Kamble Prachi, Saptarshi Arati, Mudaliar Sangeeta, Kanvinde Purva, Kedar Prabhakar S
Department of Haematogenetics, ICMR-National Institute of Immunohematology, 13th Floor, NMS Building, King Edward Memorial (K.E.M.) Hospital Campus, Parel, Mumbai, 400012, India.
Department of Haematology-Oncology, B J Wadia Hospital for Children, Parel, Mumbai, 400012, Maharashtra, India.
Mol Genet Genomics. 2025 Sep 17;300(1):93. doi: 10.1007/s00438-025-02296-w.

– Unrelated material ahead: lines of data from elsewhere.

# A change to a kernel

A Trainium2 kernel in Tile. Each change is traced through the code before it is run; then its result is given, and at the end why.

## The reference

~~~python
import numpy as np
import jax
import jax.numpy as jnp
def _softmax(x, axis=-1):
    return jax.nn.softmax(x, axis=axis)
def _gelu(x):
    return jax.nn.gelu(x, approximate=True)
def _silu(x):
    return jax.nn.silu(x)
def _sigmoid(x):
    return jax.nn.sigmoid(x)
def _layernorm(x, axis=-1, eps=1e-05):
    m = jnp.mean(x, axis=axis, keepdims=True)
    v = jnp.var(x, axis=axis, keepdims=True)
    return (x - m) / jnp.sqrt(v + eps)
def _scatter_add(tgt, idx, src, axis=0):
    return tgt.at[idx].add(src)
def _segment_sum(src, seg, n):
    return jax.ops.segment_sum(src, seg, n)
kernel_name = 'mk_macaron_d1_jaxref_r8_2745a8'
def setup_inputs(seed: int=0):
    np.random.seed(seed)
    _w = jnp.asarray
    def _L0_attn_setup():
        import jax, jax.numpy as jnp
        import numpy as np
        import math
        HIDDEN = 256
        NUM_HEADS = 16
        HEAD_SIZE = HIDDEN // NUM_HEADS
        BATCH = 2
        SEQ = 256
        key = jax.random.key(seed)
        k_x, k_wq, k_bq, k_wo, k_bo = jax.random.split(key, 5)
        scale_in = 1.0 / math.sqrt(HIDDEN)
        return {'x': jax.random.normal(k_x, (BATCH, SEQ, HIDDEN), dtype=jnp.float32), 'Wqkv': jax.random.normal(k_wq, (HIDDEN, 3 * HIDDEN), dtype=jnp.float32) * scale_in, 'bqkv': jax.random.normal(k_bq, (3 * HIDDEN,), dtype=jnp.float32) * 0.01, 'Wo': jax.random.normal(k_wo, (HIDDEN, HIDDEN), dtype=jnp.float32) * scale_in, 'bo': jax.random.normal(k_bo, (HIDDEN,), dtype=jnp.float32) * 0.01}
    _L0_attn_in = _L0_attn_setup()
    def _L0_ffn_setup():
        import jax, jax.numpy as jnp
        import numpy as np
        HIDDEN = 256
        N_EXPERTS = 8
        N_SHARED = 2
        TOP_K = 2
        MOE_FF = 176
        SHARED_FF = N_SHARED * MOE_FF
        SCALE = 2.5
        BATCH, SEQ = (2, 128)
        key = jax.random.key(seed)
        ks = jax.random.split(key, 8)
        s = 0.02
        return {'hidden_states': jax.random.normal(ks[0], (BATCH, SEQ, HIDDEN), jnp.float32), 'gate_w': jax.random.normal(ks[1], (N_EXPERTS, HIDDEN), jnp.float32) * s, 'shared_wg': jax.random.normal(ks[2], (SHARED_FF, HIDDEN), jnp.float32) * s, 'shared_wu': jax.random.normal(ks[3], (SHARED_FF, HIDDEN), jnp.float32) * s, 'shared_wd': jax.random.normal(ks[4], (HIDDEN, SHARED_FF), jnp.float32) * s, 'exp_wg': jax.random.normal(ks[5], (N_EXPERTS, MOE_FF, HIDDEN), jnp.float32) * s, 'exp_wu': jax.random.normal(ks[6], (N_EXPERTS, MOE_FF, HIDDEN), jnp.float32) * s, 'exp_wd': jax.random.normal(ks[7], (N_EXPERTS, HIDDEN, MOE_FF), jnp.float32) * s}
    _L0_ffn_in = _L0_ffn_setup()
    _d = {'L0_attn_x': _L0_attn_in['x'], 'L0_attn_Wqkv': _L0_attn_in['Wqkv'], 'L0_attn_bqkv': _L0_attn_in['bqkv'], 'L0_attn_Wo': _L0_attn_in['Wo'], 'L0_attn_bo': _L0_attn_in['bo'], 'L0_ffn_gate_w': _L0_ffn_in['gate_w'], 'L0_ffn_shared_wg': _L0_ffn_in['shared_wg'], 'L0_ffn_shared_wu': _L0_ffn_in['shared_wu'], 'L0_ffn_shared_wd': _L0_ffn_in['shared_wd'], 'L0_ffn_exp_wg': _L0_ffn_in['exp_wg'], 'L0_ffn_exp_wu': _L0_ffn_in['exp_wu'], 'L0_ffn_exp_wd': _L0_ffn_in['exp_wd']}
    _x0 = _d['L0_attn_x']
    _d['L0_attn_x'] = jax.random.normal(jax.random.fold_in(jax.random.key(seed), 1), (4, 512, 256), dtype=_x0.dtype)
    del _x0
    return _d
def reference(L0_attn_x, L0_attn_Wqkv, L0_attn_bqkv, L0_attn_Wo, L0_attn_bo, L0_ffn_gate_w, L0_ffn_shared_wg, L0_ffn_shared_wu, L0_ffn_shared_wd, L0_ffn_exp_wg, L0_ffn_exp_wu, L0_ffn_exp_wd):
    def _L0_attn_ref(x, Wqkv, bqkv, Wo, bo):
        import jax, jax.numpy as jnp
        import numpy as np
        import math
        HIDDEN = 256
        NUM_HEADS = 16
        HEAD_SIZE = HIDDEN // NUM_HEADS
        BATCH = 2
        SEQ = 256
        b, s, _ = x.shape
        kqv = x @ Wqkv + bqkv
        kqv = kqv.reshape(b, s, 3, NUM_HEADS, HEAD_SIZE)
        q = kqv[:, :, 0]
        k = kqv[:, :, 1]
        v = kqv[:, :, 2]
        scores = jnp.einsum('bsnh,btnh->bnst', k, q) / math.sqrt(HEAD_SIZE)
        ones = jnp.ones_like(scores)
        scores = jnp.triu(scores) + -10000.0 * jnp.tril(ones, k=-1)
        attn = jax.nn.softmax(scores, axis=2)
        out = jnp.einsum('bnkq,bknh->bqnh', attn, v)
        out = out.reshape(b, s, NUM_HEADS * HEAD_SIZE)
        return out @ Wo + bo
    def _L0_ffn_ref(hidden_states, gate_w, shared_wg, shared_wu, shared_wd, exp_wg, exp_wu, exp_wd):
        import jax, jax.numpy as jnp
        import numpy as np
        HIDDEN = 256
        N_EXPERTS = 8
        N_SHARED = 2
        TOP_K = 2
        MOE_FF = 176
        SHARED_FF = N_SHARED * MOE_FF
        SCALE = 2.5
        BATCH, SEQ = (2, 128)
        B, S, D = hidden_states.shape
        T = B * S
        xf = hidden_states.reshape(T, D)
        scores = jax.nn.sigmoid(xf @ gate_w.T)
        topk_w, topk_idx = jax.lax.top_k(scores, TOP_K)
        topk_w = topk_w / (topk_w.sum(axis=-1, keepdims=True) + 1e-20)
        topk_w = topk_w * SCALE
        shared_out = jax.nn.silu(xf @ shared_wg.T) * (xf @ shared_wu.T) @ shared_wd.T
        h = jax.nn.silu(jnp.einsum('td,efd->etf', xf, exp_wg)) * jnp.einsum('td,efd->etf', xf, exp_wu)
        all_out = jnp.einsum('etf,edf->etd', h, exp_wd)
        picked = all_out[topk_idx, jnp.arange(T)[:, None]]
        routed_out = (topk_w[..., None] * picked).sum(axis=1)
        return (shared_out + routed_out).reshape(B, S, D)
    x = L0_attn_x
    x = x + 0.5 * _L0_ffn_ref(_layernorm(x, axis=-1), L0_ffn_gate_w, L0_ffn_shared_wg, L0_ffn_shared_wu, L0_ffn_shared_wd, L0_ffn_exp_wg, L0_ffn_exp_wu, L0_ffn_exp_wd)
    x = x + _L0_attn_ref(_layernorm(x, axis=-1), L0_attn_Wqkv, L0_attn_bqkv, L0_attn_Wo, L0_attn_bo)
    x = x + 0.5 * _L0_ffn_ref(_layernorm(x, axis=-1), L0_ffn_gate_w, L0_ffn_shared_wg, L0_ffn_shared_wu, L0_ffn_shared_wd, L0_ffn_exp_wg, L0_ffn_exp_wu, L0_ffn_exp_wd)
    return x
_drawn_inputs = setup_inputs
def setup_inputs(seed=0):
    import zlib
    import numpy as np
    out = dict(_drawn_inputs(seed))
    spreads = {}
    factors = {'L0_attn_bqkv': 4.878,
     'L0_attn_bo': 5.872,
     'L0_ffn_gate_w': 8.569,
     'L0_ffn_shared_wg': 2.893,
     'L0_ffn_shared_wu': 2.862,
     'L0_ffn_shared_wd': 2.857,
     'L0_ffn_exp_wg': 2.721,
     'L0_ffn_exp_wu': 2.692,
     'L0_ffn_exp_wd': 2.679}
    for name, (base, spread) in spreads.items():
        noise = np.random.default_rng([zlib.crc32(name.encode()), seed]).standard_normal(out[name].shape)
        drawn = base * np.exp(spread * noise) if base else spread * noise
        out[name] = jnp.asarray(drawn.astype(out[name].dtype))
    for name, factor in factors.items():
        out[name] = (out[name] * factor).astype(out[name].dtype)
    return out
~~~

Diamond-Blackfan anaemia (DBA) is a rare inherited disorder marked by early-onset macrocytic anaemia and erythroid hypoplasia, resulting from mutations in ribosomal protein genes. Despite growing genetic insights, data on functional validation remain limited in India; here we report a novel RPS10 mutation with functional validation and provide genotype-phenotype correlation by integrating our findings with all previously reported RPS10 variants. A clinically suspected Diamond-Blackfan anaemia (DBA) case was evaluated through haematological profiling, bone marrow examination, and erythrocyte adenosine deaminase (eADA) activity measurement. Whole exome sequencing (WES) was followed by Sanger sequencing to identify and validate a novel pathogenic variant. Gene expression of ribosomal and regulatory genes was analysed by quantitative RT-PCR, and rRNA processing analysis was carried out to assess functional impact. The proband presented with severe macrocytic anaemia, reticulocytopenia, and erythroid hypoplasia consistent with Diamond-Blackfan anaemia (DBA). Whole exome sequencing identified a novel heterozygous nonsense variant in RPS10 (c.206G > A; p.Trp69Ter), and Sanger sequencing confirmed the variant as de novo. Gene expression analysis revealed significant upregulation of TP53 and downregulation of RPS10 and GATA1, indicating ribosomal dysfunction and activation of the p53 pathway. Additionally, the rRNA processing defect validated the pathogenicity of the novel RPS10 variant. This study identifies a novel de novo nonsense variant in RPS10 associated with Diamond-Blackfan anaemia, with supporting functional evidence of haploinsufficiency and p53 pathway activation. These findings expand the mutational spectrum of RPS10 and underscore the diagnostic value of integrating genomic and functional analyses in rare haematological disorders, while also contributing to ongoing efforts to delineate genotype-phenotype correlations in DBA.
钻石黑范贫血(DBA)是一种罕见的遗传性疾病,其特征为早发性大细胞贫血和红系造血功能低下,由核糖体蛋白基因突变引起。尽管对其遗传学认识不断增加,但在印度,功能验证的数据仍然有限;在此,我们报告了一个经过功能验证的新型RPS10突变,并通过将我们的研究结果与所有先前报道的RPS10变体相结合,提供了基因型-表型相关性。通过血液学分析、骨髓检查和红细胞腺苷脱氨酶(eADA)活性测量,对一例临床疑似钻石黑范贫血(DBA)病例进行了评估。随后进行全外显子组测序(WES),接着进行桑格测序以鉴定和验证一个新型致病变体。通过定量逆转录聚合酶链反应(RT-PCR)分析核糖体和调节基因的表达,并进行rRNA加工分析以评估功能影响。先证者表现为严重的大细胞贫血、网织红细胞减少和红系造血功能低下,符合钻石黑范贫血(DBA)。全外显子组测序在RPS10中鉴定出一个新型杂合无义变体(c.206G>A;p.Trp69Ter),桑格测序证实该变体为新发突变。基因表达分析显示TP53显著上调,RPS10和GATA1下调,表明核糖体功能障碍和p53途径激活。此外,rRNA加工缺陷验证了新型RPS10变体的致病性。本研究鉴定出一个与钻石黑范贫血相关的新型RPS10新发无义变体,有单倍体不足和p53途径激活的功能证据支持。这些发现扩展了RPS10的突变谱,强调了在罕见血液疾病中整合基因组和功能分析的诊断价值,同时也有助于正在进行的确定DBA基因型-表型相关性的工作。